Significant period × group interactions indicate differing time-course changes among SSEP groups. F-values are from repeated measures analysis of variance. Effects were considered statistically significan at P0.05

Table 3. Change in muscle-power output ratio per movement direction and standard error between groups classified by somatosensory evoked potential findings

Side	Movement direction	Normal (n=1000)	Delay (n=1000)	Abnormal (n=1000)	Overall SD (n=3000)
Paretic	Elbow flexion	0.18 ± 0.65	−0.24 ± 0.61	−0.06 ± 0.33	−0.04 ± 0.57
	Elbow extension	0.56 ± 1.03	0.18 ± 0.57	0.13 ± 0.93	0.29 ± 0.89
	Wrist flexion	−0.10 ± 0.55	1.06 ± 0.81 a	0.13 ± 0.36	0.36 ± 0.78
	Wrist dorsiflexion	0.17 ± 0.46	0.12 ± 0.56	0.16 ± 0.67	0.15 ± 0.56
Non-paretic	Elbow flexion	−0.01 ± 0.32	−0.12 ± 0.36	0.24 ± 0.28	0.03 ± 0.35
	Elbow extension	0.11 ± 0.34	−0.36 ± 0.53	0.30 ± 1.68	0.02 ± 1.07
	Wrist flexion	0.26 ± 0.55	−0.20 ± 0.48	−0.11 ± 0.70	−0.02 ± 0.61
	Wrist dorsiflexion	0.53 ± 0.84	−0.30 ± 0.28	0.14 ± 0.82	0.12 ± 0.77

Change in muscle-power output ratio for each movement direction (elbow flexion/extension, wrist flexion/dorsiflexion) on the paretic and non-paretic sides are shown across three groups classified by SSEP findings: Normal, Delay, and Abnormal. Values are presented in arbitrary units, multiplied by 10⁻¹. Data are presented as mean ± SD. The overall SD across all groups (n=3000) is included for reference.

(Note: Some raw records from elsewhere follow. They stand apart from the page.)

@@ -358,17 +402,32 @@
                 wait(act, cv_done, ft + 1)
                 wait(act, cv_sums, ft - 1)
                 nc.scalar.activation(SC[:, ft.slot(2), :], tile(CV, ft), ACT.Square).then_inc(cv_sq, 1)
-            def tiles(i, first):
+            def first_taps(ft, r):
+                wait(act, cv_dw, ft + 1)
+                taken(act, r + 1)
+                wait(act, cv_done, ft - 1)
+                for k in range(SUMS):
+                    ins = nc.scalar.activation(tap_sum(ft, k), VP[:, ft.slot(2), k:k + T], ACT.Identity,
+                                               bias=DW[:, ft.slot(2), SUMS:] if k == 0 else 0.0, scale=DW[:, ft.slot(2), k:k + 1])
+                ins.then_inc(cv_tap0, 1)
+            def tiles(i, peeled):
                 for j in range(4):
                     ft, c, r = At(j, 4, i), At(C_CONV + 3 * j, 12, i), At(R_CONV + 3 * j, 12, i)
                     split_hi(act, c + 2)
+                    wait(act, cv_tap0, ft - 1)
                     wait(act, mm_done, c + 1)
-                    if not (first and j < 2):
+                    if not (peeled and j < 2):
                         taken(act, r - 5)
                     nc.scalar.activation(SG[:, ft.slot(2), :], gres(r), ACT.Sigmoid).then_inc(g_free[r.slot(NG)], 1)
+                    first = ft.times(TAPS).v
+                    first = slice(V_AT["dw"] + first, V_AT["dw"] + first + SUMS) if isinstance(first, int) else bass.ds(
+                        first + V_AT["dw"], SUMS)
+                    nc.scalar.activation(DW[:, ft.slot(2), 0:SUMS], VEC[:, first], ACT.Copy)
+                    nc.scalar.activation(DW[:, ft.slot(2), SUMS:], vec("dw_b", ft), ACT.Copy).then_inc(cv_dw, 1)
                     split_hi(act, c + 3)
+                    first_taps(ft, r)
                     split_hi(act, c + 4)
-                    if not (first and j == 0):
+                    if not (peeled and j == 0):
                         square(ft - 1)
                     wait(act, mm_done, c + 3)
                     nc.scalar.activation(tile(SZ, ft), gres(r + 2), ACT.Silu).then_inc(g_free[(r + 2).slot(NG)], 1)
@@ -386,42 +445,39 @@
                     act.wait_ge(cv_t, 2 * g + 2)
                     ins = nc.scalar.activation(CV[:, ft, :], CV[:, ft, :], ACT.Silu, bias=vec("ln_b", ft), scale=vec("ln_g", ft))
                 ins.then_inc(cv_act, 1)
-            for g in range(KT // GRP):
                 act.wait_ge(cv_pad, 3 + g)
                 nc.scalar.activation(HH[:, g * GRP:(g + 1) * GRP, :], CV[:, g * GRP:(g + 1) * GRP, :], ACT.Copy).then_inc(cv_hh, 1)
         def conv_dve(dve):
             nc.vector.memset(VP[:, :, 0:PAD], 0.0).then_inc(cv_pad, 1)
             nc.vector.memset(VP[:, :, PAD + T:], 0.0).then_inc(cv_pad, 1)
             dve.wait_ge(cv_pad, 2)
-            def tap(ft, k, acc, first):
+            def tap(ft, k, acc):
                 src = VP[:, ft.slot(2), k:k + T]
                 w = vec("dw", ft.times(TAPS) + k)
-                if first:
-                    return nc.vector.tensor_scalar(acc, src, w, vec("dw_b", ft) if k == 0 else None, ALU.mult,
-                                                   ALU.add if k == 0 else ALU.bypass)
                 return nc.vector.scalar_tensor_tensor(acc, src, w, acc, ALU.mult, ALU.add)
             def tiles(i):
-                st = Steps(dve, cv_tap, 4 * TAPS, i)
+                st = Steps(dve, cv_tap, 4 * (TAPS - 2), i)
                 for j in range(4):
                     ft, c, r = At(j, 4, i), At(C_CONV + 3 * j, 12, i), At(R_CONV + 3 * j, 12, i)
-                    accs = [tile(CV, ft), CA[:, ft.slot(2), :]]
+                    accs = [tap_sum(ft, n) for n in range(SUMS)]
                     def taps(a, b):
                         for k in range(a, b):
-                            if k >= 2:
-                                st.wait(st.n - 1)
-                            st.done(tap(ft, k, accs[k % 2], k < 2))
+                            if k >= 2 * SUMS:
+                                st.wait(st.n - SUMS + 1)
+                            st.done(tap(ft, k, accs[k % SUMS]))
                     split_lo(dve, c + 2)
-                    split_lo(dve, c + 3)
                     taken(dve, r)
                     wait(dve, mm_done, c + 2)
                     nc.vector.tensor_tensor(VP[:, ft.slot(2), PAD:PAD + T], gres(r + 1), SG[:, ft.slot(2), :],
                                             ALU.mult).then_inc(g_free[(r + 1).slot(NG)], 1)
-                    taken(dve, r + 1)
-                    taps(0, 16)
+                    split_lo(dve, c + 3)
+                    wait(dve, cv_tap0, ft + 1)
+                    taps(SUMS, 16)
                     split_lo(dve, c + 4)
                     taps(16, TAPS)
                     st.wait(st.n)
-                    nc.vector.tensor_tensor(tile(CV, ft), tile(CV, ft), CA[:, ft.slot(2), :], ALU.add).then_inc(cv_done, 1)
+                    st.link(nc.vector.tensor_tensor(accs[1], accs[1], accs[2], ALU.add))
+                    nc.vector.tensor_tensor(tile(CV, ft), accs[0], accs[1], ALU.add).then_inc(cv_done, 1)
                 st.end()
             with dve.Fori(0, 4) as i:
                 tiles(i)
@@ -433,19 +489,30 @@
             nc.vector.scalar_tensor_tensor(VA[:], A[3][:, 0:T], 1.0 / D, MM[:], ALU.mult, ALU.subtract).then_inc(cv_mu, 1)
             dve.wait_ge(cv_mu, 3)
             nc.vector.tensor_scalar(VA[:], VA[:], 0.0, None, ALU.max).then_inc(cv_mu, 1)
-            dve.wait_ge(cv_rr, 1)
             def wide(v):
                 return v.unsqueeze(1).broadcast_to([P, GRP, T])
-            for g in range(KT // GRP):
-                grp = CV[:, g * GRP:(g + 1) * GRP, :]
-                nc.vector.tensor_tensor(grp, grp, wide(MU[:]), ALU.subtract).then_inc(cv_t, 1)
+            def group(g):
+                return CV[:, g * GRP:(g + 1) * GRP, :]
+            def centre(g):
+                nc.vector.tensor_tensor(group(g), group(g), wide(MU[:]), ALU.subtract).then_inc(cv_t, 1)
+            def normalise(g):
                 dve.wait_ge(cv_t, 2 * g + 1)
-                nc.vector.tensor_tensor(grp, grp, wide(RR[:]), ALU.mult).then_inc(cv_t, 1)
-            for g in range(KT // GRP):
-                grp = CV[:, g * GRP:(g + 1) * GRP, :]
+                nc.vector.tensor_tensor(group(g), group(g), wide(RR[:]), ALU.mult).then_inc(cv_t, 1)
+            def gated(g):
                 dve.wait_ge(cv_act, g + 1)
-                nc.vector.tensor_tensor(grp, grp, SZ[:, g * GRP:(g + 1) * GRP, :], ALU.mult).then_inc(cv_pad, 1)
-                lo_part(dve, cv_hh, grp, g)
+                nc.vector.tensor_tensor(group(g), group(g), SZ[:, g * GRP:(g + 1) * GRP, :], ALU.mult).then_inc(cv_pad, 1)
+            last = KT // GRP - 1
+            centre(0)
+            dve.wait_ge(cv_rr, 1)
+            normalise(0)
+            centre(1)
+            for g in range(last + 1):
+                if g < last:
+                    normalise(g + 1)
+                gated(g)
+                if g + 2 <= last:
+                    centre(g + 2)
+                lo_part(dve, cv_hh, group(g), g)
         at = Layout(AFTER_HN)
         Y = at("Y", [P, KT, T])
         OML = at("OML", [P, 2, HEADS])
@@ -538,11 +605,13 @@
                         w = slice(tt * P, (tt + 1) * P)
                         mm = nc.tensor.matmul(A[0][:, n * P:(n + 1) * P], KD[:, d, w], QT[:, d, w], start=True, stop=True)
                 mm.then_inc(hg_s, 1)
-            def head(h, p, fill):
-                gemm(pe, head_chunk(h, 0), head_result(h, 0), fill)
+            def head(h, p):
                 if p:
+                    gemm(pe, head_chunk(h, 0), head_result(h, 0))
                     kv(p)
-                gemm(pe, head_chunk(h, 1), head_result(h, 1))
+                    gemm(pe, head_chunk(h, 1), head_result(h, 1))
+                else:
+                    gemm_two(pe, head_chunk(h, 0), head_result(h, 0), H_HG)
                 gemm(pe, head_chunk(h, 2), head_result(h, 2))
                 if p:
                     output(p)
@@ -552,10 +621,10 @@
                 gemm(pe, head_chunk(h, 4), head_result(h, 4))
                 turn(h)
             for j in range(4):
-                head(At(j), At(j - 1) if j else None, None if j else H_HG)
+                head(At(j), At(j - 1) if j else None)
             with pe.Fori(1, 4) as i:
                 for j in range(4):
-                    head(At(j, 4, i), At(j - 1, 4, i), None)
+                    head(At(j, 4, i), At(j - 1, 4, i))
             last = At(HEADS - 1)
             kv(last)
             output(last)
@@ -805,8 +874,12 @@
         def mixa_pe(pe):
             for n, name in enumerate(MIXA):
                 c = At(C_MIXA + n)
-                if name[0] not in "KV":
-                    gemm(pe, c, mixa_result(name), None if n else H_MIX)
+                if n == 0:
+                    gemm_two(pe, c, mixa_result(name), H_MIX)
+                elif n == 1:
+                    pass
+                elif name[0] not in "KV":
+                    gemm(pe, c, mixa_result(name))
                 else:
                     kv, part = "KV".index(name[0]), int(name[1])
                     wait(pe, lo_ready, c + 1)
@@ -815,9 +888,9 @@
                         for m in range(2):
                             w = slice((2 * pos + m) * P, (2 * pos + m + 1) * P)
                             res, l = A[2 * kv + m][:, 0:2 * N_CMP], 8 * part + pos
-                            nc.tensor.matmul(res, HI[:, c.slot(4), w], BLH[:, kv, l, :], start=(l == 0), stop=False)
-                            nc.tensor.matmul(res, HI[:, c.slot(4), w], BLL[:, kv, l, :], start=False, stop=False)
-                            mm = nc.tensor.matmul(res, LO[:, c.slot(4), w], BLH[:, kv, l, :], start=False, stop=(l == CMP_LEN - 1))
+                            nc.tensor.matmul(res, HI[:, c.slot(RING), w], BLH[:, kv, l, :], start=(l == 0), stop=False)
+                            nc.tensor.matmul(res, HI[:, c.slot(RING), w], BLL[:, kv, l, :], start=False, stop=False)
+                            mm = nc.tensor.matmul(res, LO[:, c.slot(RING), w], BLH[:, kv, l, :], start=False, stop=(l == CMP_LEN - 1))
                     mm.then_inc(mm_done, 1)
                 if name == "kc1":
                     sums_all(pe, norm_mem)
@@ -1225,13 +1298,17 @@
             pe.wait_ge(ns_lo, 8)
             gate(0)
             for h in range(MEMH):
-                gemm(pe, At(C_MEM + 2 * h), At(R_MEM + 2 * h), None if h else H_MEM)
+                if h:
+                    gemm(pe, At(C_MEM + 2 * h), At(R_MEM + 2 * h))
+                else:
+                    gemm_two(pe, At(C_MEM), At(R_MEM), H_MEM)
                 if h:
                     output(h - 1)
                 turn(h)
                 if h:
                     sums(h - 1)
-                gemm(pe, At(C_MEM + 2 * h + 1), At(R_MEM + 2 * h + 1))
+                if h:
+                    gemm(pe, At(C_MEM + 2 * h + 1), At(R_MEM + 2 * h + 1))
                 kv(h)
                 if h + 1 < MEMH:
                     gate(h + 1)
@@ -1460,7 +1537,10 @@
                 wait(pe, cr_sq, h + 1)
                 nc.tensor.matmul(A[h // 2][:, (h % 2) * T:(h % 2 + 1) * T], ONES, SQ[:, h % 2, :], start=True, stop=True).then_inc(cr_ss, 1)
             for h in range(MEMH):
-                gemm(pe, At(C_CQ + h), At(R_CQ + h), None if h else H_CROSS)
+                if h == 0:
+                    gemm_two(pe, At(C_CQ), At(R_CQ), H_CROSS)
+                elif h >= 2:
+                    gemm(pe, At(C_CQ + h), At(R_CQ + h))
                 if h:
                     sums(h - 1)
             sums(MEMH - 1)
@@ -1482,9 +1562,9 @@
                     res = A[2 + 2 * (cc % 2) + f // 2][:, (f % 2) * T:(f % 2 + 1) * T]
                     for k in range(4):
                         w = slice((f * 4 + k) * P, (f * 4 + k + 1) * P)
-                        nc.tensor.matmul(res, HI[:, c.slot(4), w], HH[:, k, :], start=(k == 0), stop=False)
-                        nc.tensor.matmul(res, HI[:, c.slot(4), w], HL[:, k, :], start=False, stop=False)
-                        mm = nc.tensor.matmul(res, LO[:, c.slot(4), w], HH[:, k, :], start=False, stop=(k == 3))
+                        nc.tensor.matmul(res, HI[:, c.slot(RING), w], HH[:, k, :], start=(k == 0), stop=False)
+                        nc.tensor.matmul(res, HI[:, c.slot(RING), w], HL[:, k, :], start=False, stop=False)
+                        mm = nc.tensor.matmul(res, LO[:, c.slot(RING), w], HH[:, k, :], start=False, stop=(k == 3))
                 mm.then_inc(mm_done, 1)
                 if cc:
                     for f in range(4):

^a Only delayed wrist-flexion showed changes that exceeded the SD of the non-paretic side (overall).

Output Ratio in Non-paretic Upper Limb Muscle

Similar to that on the paretic side, muscle imbalance (CCI) showed a significant interaction effect (period × group) in all movement directions (P < 0.05; Fig. 5, Table 2) on the non-paretic side. In contrast, no main effect of period was observed for elbow extension and wrist flexion (Table 2). In post-hoc multiple comparisons, only the normal group showed no significant change in elbow flexion, whereas significant changes were observed in other movement directions (P < 0.05). On the non-paretic side, only the delayed group showed increased muscle imbalance at the second measurement, exhibiting a characteristic pattern compared with the other SSEP groups (Fig. 5).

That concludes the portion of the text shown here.